A slow regulatory process and financing hurdles have pulled the breaks on India’s long list of projects to decarbonise its major industries, according to a new report by the clean‑industry alliance, Mission Possible Partnership.
The world’s fastest-growing major economy has ambitious plans to clean up its industries with one of the largest project pipelines in South Asia. But of the 53 projects the country has in development, not a single one managed to reach final investment decision this year, the report said.
Also on AF: Asia’s Billion-Dollar Carbon Boom?
Outdated construction rules and slow regulatory changes are holding back India’s cement industry from adopting cleaner technologies such as calcined clay and low‑carbon cement blends, the report said.
In steelmaking, the transition is hampered by a lack of demand for green steel and an absence of raw materials. Some Indian steelmakers are planning to switch to scrap-based manufacturing and also using biochar as a substitute for coking coal.
But their scalability has been “constrained by limited long-term sustained availability of high-quality scrap and the absence of standardised feedstock for biochar production,” the report said.
India also has scope to capture a significant chunk of the emerging global demand for Sustainable Aviation Fuel, but carriers within the country have been constrained by high compliance costs and inadequate policy support.
Industry estimates suggest that India’s two leading carriers could face $0.5–2.3 billion in costs between 2027–35 to make the switch to sustainable fuel, the report said.
Similar problems have also constrained a clean transition in the chemicals and aluminium industries too, according to the report.
$150 billion potential
High financing costs in emerging markets such as India also limit the bankability of clean‑industry projects, it added.
Some projects in India have already lined up buyers for clean energy and partial funding, but are still waiting for clear rules, permits and access to power transmission and other infrastructure, the study said.
The report also pointed to the lack of demand‑side regulation in India, such as blending mandates or green procurement rules, which are critical to creating markets for clean industrial products.

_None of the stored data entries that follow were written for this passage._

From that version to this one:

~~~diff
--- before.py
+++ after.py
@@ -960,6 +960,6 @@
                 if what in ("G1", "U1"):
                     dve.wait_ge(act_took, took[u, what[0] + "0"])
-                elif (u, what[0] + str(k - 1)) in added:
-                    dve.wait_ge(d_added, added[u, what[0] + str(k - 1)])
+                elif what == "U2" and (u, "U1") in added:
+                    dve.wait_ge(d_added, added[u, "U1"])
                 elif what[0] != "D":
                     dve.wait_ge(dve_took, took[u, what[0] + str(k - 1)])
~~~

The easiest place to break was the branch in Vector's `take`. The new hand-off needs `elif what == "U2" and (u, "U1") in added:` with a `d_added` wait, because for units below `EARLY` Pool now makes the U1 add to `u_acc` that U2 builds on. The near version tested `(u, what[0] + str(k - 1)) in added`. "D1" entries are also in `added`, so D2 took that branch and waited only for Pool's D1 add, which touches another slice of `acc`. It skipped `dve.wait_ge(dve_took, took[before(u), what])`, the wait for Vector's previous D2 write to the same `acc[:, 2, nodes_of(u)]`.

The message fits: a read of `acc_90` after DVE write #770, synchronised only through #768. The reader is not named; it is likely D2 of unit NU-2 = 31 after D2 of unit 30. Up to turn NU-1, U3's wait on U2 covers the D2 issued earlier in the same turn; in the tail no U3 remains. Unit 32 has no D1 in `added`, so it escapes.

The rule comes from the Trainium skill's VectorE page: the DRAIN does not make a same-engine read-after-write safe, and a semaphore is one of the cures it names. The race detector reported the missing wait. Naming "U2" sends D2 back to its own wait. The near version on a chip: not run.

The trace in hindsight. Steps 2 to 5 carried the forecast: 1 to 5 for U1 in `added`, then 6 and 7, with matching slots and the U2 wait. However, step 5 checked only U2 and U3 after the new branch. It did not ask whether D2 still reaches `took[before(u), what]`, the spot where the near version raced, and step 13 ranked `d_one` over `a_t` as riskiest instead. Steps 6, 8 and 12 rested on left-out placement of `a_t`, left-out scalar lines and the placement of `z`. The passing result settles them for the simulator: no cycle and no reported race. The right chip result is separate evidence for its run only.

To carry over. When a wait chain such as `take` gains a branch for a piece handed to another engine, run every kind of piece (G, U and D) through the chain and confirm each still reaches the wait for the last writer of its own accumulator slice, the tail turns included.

The study identified 70 projects outside China as “poised” for investment, representing a $140 billion global opportunity, with India among key markets. India is tied with Australia for the highest number in the “new industrial sunbelt,” a group of renewables‑rich countries seen as key to the next wave of global decarbonisation.
The country’s total potential clean industry projects could mobilise more than $150 billion in investment, create over 200,000 jobs, and abate 160–170 MtCO₂e annually, the report said. That would be equivalent to roughly 5–6% of India’s national emissions, it added.
The planned clean plants target several industries, including chemicals, steel, cement, aluminium, and aviation. Most announced projects are in green chemicals, the report said adding they reflect India’s advantages in low-cost renewables.
But the report warned that without enabling policy frameworks, India risks missing out on the industrial transformation already underway in other regions.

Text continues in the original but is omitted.